Question

Enolase is an enzyme that catalyzes one reaction in glycolysis in all organisms that carry out this process. The amino acid sequence of enolase is similar but not identical in the organisms. Researchers purified enolase from Saccharomyces cerevisiae, a single-celled eukaryotic yeast that grows best at 37°C, and from Chloroflexus aurantiacus, a bacterium that grows best at the much higher temperature of 55 C. The researchers compared the activity of purified enolase from the two organisms by measuring the rate of the reaction in the presence of varying concentrations of substrate and a constant amount of each enzyme at both 37°C and 55°C (a) Depending on the organism, the optimal pH for enolase to catalyze its reaction is between 6.5 and 8.0. Describe how a pH below or above this range is likely to affect enolase and its catalytic ability(b) Identify the appropriate negative control the researchers most likely used when measuring the reaction rate in the presence of each organism's enolase. (c) The researchers predict that for any particular concentration of substrate, the C. aurantiacus enolase- catalyzed reaction is more rapid at 55°C than at 37°C. Provide reasoning to justify the researchers' prediction.

Answer 1

Answer and Explanation:

(a) Depending on the organism, the optimal pH for enolase to catalyze its reaction is between 6.5 and 8.0. Describe how a pH below or above this range is likely to affect enolase and its catalytic ability

Enzymes are special types of protein that work on substrates to facilitate chemical reactions.
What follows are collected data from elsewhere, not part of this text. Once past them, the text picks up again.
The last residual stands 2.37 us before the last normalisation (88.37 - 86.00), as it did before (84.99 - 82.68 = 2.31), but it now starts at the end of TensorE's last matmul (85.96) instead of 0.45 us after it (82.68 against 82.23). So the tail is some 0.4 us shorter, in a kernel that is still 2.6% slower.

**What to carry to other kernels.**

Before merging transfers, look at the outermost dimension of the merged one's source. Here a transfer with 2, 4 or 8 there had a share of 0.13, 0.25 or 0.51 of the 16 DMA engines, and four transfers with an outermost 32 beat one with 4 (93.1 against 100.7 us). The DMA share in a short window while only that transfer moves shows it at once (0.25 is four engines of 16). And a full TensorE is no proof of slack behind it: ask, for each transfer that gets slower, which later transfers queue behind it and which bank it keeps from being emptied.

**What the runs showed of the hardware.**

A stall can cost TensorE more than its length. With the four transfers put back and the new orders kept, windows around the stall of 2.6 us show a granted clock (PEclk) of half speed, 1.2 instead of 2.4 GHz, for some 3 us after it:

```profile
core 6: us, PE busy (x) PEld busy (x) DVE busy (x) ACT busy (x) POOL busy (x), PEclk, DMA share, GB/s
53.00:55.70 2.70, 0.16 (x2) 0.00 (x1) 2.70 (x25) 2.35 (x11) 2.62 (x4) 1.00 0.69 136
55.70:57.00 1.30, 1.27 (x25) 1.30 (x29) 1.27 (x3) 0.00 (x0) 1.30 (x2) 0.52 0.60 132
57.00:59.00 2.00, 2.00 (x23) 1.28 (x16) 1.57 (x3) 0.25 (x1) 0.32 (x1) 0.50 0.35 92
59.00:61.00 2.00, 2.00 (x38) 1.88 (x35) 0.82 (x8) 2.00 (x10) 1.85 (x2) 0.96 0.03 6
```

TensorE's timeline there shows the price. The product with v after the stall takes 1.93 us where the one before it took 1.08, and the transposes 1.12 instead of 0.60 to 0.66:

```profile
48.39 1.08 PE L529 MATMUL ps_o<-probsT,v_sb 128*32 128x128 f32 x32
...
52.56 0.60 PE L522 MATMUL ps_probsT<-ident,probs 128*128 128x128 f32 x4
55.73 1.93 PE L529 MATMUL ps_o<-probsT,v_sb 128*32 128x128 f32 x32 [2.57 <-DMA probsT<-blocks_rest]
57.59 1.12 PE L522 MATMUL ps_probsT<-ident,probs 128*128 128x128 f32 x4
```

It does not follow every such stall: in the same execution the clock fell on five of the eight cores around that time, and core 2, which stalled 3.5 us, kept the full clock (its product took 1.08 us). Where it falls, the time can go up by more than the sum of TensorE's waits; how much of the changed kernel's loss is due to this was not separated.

They make these reactions faster. Enzymes also have optimum temperatures and pH. These factors affect protein folding, specificity of substrate binding and enzymatic activity.

pH is a measure of the alkalinity or acidity of a solution. High pH's are alkaline, while low ones are acidic. Enolase works best at an average to slightly alkaline pH (between 6.5 and 8.0).

pH changes the R group ionization of amino acids making up the protein. The altered charges affect the hydrogen bonding and thus the shape of the enzyme may change; substrate may not adequately bind to this shape.

• At lower pH, the enzyme activity slows
• At higher pH, the enzyme is denatured. Denaturation changes the structure and the enzymes are completely unable to attach to the substrate.

(b) Identify the appropriate negative control the researchers most likely used when measuring the reaction rate in the presence of each organism's enolase.

The researchers most likely used a buffer solution containing all reagents, without the enzyme enolase, as a negative control. A negative control is usually indicative of any contaminants that may affect the result obtained from the experiment.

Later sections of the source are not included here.